How Do We Recognize A Shortage Of Workers

In some industries, we hear it all the time. We need to let more of the foreigners in, because there is a shortage is workforce.

But what they are forgetting, that in a market based system, things life shortage show themselves in many different aspects.

If we start with only demand and supply theory. If the demand is getting bigger, and the supply is not changing, then the wages of the workers are going to go up. Because the wages went up, there are more people, that want to deliver a supply at that price. The end results is, that more people are employed and have higher wages.

On the long run, there are going to be people, that are willing to learn the skills, and we will have people, to fill in every position that is in demand. Because there is more people than before in the work market, the wages go down, but the number of people employed is higher.
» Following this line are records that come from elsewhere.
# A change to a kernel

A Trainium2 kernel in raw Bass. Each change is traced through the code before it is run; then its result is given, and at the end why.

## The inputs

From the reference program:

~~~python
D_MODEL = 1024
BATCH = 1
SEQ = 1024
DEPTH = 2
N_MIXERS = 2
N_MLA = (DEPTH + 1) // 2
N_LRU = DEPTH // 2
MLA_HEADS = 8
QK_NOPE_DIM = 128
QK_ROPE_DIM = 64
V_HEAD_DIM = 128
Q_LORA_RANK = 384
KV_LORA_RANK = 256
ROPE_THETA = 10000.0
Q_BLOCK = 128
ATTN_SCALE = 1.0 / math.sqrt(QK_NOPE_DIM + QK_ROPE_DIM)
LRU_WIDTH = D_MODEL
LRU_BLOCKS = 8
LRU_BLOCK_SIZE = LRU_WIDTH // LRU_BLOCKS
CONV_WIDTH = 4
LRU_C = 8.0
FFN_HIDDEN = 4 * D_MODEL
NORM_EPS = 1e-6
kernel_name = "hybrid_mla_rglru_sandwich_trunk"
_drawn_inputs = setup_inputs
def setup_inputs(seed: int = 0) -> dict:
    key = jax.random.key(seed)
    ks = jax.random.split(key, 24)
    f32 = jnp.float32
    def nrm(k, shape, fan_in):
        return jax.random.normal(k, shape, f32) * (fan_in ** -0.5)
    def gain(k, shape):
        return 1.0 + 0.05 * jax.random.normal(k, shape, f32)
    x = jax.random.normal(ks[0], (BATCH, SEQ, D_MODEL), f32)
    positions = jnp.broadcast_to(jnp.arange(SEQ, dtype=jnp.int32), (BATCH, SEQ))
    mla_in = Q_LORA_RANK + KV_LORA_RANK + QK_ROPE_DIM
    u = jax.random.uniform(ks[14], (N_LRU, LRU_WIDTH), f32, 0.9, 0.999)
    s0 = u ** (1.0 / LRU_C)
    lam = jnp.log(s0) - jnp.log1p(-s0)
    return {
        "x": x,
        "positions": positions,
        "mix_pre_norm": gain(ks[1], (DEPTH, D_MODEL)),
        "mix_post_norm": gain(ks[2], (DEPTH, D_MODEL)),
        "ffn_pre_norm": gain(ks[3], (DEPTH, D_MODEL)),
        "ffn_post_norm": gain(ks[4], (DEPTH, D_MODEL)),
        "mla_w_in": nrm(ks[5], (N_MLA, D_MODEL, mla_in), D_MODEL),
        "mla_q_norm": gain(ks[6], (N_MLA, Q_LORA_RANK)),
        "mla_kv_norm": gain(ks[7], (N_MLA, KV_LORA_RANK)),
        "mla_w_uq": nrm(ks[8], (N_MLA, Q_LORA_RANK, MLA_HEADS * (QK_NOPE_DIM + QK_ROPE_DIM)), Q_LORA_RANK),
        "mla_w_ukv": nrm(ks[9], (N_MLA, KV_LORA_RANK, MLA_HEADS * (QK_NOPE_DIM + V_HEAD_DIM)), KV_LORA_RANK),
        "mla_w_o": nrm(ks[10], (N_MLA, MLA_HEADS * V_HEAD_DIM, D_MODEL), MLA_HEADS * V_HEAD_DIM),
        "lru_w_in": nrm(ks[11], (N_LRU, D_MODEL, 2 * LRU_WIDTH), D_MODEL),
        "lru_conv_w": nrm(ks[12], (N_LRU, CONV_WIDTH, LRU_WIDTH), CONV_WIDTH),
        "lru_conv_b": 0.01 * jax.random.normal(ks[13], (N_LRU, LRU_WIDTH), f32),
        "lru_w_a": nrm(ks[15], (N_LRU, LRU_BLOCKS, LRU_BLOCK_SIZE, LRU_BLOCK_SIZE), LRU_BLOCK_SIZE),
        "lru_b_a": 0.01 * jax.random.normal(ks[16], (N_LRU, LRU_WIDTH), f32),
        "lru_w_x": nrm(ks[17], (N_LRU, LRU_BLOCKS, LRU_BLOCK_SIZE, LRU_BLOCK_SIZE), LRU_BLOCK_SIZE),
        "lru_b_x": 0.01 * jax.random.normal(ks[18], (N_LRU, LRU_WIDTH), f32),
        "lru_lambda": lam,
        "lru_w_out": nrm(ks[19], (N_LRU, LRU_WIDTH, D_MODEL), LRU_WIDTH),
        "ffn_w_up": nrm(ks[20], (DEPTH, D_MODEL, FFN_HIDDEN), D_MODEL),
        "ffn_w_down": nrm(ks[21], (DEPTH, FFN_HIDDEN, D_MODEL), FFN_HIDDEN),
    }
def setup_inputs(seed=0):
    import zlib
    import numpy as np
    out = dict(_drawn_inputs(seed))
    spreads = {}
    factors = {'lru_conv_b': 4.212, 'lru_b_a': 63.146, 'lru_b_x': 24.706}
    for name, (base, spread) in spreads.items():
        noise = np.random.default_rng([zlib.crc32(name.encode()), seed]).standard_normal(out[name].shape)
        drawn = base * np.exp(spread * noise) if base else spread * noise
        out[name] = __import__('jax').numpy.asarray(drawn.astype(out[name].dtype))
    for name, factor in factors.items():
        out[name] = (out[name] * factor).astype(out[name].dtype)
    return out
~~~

The only recent information I could find was from Canada and for specifics jobs. In that definition, the shortage is shown in the next jobs: oil drilling supervisor, transportation supervisor, geologist, school counselor and metal-forming supervisor.

But these are percentages. That means, if the job market for that job is small, than even a small shortage will bring a bigger increase in salary, than if the job market is bigger.

That was a simple model. But we should not forget, that in reality, job markets are more complex. The salaries can change also based on the union organization, the salaries of the workers outside of the country, how easy is it to outsource, how many foreign worker can came or will come or how necessary some jobs are.

Unions can negotiate with either companies or government, depending on the country, about the salaries of the people involved. They usually want bigger salaries for their workers, even if that leads to bigger unemployment.

But the unions can sometimes work for bigger employment, even if the end result are smaller salaries.

If the salaries outside of the country are lower, than the company can keep the salaries of domestic workers, by importing some of the foreign ones, if they are ready to work for a smaller salary. Here the regulations about the foreign workers, made by the government play a big role. The harder it is, the less likely they will go this way.

Or they can simply move a part of their production or company in the different county. Using the workforce in the lower costing country can also keep the shortage of jobs to the minimum and with that the salaries do not increase.

For the last thing, if the job is not necessary, it is still possible, that the salaries can go up a lot, but only in the time of economic growth. In the recession, this jobs are one of the first to go.

But while past can be a good indicator of the future, changes, that nobody can predict can happen. That is why it is so hard for economist to predict anything right. So take analyses like that with just a tiny grain of salt.